Note: During early stages, application IP addresses may change when infrastructure
is recreated. A reserved IPv4 address will be introduced later to provide a stable
DNS target.
## Learning Log
A chronological log describing the work done in each stage.
## Next Step
- Proceed to Stage 2: Containerization With Docker, Where The Application Will Be Packaged Into A Production-Ready Container Image.
- Procced to Stage 3: CI/CD pipeline (GitHub Actions & GHCR Integration)
- Procced to Stage 4: Infrastructure (Terraform – servers, networking, firewalls)
- Procced to Stage 5: DNS & domain management (Cloudflare)
- Procced to Stage 6: Ansible bootstrap & access control
- Procced to Stage 7: SSH hardening
- Procced to Stage 8: Docker installation (via Ansible)
- Procced to Stage 9: Application deployment using Docker and GHCR
- Procced to Stage 10: Stage 10: Monitoring stack (Prometheus & Grafana)
- Proceeded to Stage 11: TLS certificates & reverse proxy (Caddy)
- Next: Stage 12: Cloudflare proxy + restrict origin access to Cloudflare IP ranges
Stage 11 will introduce HTTPS, automatic TLS certificates, and a reverse proxy
in front of the application.
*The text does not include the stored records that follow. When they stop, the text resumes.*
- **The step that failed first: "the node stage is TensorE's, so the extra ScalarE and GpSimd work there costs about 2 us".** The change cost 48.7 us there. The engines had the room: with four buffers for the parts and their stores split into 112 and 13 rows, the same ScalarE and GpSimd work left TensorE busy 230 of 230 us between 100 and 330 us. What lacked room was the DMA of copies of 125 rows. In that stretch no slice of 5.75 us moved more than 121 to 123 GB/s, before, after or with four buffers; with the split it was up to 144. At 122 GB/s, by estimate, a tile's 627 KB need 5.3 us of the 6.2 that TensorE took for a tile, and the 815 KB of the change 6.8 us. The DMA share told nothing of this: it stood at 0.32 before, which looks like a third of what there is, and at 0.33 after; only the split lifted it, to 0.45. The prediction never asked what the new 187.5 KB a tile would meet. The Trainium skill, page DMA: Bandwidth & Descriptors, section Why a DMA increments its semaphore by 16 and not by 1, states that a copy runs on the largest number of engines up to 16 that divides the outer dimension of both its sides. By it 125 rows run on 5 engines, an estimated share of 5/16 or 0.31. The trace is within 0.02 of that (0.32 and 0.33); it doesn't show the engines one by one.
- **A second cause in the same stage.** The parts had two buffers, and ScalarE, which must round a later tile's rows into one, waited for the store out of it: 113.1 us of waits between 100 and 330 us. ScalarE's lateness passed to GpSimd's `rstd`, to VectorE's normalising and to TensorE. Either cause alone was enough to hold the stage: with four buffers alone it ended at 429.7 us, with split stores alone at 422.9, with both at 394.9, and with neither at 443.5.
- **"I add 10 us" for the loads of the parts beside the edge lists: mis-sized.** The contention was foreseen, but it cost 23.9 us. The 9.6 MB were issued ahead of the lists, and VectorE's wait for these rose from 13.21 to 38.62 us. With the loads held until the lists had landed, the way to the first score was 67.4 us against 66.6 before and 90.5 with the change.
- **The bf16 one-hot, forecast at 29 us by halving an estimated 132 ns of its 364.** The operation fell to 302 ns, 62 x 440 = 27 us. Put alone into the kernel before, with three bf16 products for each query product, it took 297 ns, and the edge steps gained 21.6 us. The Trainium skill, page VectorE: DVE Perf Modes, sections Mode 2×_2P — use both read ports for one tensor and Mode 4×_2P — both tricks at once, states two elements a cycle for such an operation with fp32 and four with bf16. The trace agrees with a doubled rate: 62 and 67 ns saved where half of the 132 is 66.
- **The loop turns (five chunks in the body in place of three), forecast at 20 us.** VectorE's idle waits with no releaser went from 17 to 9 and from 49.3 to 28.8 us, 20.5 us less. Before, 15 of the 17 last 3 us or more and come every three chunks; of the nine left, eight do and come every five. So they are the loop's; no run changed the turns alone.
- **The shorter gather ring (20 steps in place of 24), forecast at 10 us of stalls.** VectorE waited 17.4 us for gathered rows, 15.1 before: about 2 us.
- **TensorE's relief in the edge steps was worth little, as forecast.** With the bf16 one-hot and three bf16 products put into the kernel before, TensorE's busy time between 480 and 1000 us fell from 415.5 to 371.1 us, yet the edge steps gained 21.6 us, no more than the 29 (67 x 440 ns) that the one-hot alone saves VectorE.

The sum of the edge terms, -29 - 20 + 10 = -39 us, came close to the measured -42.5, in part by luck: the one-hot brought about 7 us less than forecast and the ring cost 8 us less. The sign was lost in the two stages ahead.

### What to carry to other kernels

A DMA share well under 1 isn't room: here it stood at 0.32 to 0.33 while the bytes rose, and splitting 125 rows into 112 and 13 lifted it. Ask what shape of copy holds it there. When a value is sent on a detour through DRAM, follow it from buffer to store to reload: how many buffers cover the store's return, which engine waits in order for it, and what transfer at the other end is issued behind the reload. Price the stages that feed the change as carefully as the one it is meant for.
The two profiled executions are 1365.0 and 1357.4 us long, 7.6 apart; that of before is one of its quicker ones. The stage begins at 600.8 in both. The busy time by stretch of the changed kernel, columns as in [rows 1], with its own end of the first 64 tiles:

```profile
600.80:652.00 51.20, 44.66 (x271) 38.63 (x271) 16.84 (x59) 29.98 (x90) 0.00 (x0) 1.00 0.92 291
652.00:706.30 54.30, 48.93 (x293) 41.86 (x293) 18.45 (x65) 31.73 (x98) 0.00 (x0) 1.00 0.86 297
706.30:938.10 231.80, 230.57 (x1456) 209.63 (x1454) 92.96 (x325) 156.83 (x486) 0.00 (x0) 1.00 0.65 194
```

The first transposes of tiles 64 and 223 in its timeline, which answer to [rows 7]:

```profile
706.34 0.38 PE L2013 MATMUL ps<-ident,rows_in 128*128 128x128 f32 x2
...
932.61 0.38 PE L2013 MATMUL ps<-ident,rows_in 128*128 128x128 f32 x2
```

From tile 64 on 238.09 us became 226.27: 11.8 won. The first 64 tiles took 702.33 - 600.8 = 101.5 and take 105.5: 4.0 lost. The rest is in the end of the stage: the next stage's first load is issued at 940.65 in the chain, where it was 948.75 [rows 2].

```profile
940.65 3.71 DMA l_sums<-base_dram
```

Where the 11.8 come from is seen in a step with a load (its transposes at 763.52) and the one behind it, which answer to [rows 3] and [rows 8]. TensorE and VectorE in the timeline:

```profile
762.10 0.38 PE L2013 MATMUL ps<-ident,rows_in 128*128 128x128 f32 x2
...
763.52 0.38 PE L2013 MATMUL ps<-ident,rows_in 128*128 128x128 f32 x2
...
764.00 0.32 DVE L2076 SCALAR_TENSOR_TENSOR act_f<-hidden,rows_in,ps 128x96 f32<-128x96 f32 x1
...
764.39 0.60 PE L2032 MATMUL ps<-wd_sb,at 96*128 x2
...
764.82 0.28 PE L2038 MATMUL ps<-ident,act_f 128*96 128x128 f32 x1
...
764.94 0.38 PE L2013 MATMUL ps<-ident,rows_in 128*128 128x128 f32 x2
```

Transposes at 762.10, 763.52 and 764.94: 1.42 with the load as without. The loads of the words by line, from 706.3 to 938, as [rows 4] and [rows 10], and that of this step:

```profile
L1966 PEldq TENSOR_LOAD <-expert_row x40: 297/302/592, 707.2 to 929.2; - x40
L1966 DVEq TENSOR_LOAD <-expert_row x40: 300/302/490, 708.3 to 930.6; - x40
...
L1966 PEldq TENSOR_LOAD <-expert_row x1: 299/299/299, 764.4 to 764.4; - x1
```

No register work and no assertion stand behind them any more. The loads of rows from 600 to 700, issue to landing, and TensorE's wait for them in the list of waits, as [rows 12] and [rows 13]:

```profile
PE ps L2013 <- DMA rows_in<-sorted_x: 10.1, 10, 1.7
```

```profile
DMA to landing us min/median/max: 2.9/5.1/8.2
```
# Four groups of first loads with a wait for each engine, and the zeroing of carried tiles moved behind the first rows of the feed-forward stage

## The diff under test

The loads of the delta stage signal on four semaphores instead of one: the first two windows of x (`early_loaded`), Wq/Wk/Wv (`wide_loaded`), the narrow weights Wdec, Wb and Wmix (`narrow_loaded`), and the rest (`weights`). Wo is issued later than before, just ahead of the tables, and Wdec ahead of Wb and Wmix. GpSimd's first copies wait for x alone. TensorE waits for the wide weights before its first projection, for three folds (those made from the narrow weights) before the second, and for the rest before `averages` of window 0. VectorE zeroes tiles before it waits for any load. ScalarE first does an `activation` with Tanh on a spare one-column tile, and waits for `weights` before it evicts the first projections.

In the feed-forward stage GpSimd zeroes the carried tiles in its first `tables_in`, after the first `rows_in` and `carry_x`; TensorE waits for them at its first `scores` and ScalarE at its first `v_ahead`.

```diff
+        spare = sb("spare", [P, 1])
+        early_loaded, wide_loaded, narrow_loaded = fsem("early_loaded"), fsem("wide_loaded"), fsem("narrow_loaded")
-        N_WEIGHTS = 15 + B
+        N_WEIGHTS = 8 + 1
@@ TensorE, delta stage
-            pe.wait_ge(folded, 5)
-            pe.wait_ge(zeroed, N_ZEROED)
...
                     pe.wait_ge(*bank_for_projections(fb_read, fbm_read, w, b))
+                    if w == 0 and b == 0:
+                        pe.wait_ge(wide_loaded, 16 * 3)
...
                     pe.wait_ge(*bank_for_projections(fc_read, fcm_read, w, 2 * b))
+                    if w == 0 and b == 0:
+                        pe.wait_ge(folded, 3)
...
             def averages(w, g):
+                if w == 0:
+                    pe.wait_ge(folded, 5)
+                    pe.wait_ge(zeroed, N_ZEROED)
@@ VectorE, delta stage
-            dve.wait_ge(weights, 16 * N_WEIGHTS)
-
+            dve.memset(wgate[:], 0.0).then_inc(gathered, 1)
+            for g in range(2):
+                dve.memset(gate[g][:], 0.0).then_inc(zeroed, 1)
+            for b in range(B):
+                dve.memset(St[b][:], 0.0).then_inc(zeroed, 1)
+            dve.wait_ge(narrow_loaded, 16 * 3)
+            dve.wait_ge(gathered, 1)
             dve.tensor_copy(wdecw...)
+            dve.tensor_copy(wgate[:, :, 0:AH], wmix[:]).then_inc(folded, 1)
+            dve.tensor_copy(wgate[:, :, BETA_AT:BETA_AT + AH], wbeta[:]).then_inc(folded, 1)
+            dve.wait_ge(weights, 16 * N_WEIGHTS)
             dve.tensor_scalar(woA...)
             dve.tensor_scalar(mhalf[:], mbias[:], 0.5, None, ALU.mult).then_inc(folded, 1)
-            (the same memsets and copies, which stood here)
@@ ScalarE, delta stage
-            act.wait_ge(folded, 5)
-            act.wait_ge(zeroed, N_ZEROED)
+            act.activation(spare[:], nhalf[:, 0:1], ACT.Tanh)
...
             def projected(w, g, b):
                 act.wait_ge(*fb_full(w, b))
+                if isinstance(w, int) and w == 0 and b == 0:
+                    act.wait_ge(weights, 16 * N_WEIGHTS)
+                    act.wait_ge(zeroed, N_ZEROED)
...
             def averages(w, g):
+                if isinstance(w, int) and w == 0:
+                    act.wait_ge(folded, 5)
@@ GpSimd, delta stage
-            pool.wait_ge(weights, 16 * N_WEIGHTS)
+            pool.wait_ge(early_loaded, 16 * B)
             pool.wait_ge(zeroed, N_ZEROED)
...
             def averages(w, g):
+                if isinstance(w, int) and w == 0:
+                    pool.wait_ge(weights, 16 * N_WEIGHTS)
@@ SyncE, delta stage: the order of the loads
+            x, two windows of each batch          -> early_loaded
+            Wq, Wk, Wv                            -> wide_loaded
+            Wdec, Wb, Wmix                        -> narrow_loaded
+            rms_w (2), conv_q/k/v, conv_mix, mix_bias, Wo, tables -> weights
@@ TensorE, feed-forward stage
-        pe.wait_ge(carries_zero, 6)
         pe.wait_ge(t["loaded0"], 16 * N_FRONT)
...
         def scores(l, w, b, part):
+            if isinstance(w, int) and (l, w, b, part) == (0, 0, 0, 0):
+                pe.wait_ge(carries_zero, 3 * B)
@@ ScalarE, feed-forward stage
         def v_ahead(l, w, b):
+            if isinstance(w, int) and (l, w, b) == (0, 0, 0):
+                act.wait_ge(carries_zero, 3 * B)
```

This enables secure traffic, prepares the setup
for Cloudflare proxying, and allows stricter firewall rules on the application server.
## Git Workflow & Conventions
This repository uses a simple branching and commit strategy to keep the history clean and understandable.
### Branches
- `main`
Always deployable and represents the most stable state. Release tags will be created from this branch.
- `develop`
Integration branch for day-to-day work. Features, fixes and infrastructure changes are merged here before going to `main`.
- Short-lived branches
All work is done on short-lived branches and merged via pull requests:
- `feature/` – new functionality
- `fix/` – bug fixes
- `infra/` – infrastructure (Terraform, Ansible, etc.)
- `docs/` – documentation updates
- `ci/` – CI/CD pipeline changes
Examples:
- `feature/add-metrics-endpoint`
- `infra/add-terraform-app-server`
- `docs/update-readme-git-strategy`
- `ci/add-docker-build-workflow`
### Commit Messages
Commit messages follow a light version of Conventional Commits:
`(): `
Types used in this project:
- `feat` – new features (app or infra)
- `fix` – bug fixes
- `docs` – documentation changes
- `infra` – infrastructure code changes
- `ci` – CI/CD configuration
- `refactor` – code changes that don’t change behaviour
- `chore` – maintenance tasks, formatting, small cleanups
Examples:
- `feat(api): add /metrics endpoint`
- `docs(readme): document phase 1 (Flask app)`
- `infra(terraform): create linode instances for app and monitoring`
- `ci(docker): add image build and push workflow`
## Infrastructure Changes
All infrastructure and configuration changes are performed via:
- Terraform (provisioning)
- Ansible (configuration)
Manual changes on servers are avoided to ensure reproducibility.
## License
TBD – Will be added later in the project.